Lionel Shriver’s novels include 'The Post-Birthday World', 'We Need to Talk about Kevin', 'A Perfectly Good Family' and 'Checker and the Derailleurs'. Her writing has appeared in the 'Guardian', the 'New York Times', the 'Wall Street Journal' and many other publications. She lives in London.
'The Immortal Life of Henrietta Lacks' by Rebecca Skloot, Pan Macmillan - Macmillan, £7.99 (non-fiction)
Her name was Henrietta Lacks, but scientists knew her as HeLa. She was a poor Southern tobacco farmer whose cancer cells taken without her knowledge and became one of the most important tools in medicine. The first immortal human tissue grown in culture, HeLa cells were vital for developing the polio vaccine; uncovered secrets of cancer, viruses, and the effects of the atom bomb; helped lead to important advances such as in vitro fertilisation, cloning and gene mapping; and have been bought and sold by the billions. Yet Henrietta herself remains virtually unknown, buried in an unmarked grave.

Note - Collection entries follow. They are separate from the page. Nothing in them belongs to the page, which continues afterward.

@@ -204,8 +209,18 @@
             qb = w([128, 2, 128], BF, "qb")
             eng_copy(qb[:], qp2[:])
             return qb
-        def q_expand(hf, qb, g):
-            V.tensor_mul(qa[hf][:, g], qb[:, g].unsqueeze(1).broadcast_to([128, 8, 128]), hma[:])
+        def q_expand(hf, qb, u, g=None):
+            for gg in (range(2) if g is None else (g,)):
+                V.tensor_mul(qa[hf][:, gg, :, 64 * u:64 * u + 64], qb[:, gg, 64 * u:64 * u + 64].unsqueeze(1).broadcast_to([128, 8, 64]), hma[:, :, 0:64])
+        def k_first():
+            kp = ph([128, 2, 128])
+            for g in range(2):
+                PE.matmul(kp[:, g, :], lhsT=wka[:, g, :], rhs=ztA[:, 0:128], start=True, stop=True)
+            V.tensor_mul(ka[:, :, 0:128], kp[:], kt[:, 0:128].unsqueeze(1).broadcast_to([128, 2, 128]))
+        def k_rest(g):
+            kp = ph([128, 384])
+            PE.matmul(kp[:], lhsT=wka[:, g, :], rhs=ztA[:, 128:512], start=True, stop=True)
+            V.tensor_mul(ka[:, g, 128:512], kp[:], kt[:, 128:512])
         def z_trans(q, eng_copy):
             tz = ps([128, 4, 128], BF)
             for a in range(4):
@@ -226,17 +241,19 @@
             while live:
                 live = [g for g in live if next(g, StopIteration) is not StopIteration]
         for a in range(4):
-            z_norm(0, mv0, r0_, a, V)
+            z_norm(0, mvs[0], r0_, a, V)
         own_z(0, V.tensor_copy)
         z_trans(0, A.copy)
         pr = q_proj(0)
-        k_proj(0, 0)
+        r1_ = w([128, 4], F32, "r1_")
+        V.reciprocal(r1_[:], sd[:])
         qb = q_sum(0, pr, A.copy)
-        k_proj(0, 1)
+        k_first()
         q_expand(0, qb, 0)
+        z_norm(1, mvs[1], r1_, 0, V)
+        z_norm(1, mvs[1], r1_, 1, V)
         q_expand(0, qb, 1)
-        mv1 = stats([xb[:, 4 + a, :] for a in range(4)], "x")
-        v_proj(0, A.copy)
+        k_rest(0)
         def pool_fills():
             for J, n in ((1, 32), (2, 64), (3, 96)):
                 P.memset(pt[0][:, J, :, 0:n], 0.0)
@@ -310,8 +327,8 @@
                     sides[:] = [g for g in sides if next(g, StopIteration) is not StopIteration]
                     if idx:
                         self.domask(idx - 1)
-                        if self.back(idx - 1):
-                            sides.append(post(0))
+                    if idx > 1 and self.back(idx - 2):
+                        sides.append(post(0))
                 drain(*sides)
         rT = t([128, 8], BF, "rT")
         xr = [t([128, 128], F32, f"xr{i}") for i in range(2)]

Now Rebecca Skloot takes us on an extraordinary journey in search of Henrietta’s story, from the coloured ward of Johns Hopkins Hospital in the 1950s to East Baltimore today, where her children and grandchildren live, and struggle with the legacy of her cells. Full of warmth and questing intelligence, astonishing in scope and impossible to put down, 'The Immortal Life of Henrietta Lacks' captures the beauty and drama of scientific discovery, as well as its human consequences.
Rebecca Skloot is an award-winning science writer whose articles have appeared in the 'New York Times Magazine' and 'O, The Oprah Magazine', among others. She has worked as a correspondent for NPR’s 'RadioLab' and PBS’s 'Nova ScienceNOW', and blogs about science, life, and writing at Culture Dish, hosted by 'Seed' magazine. She also teaches creative nonfiction at the University of Memphis.
'Angel of Death: The story of smallpox' by Gareth Williams, Palgrave Macmillan, £18.99 (non-fiction)
'Angel of Death' exposes the life-changing effects of the devastating disease of smallpox through the eyes of those whose lives were changed for ever by the disease, ranging from smallpox victims to those caught up in the battle for and against vaccination, includingDr Edward Jenner, ‘the father of all vaccination’.
A timely, accessible and engaging story, 'Angel of Death' explores contemporary attitudes to disease, including original and engaging insights into the anti-vaccination campaigns that remain active today, and into the many unlearned lessons of smallpox, bringing to life one of the most enthralling, life-changing success stories in the history of medicine and human life.
Gareth Williams is Professor of Medicine and former Dean of Faculty at the University of Bristol.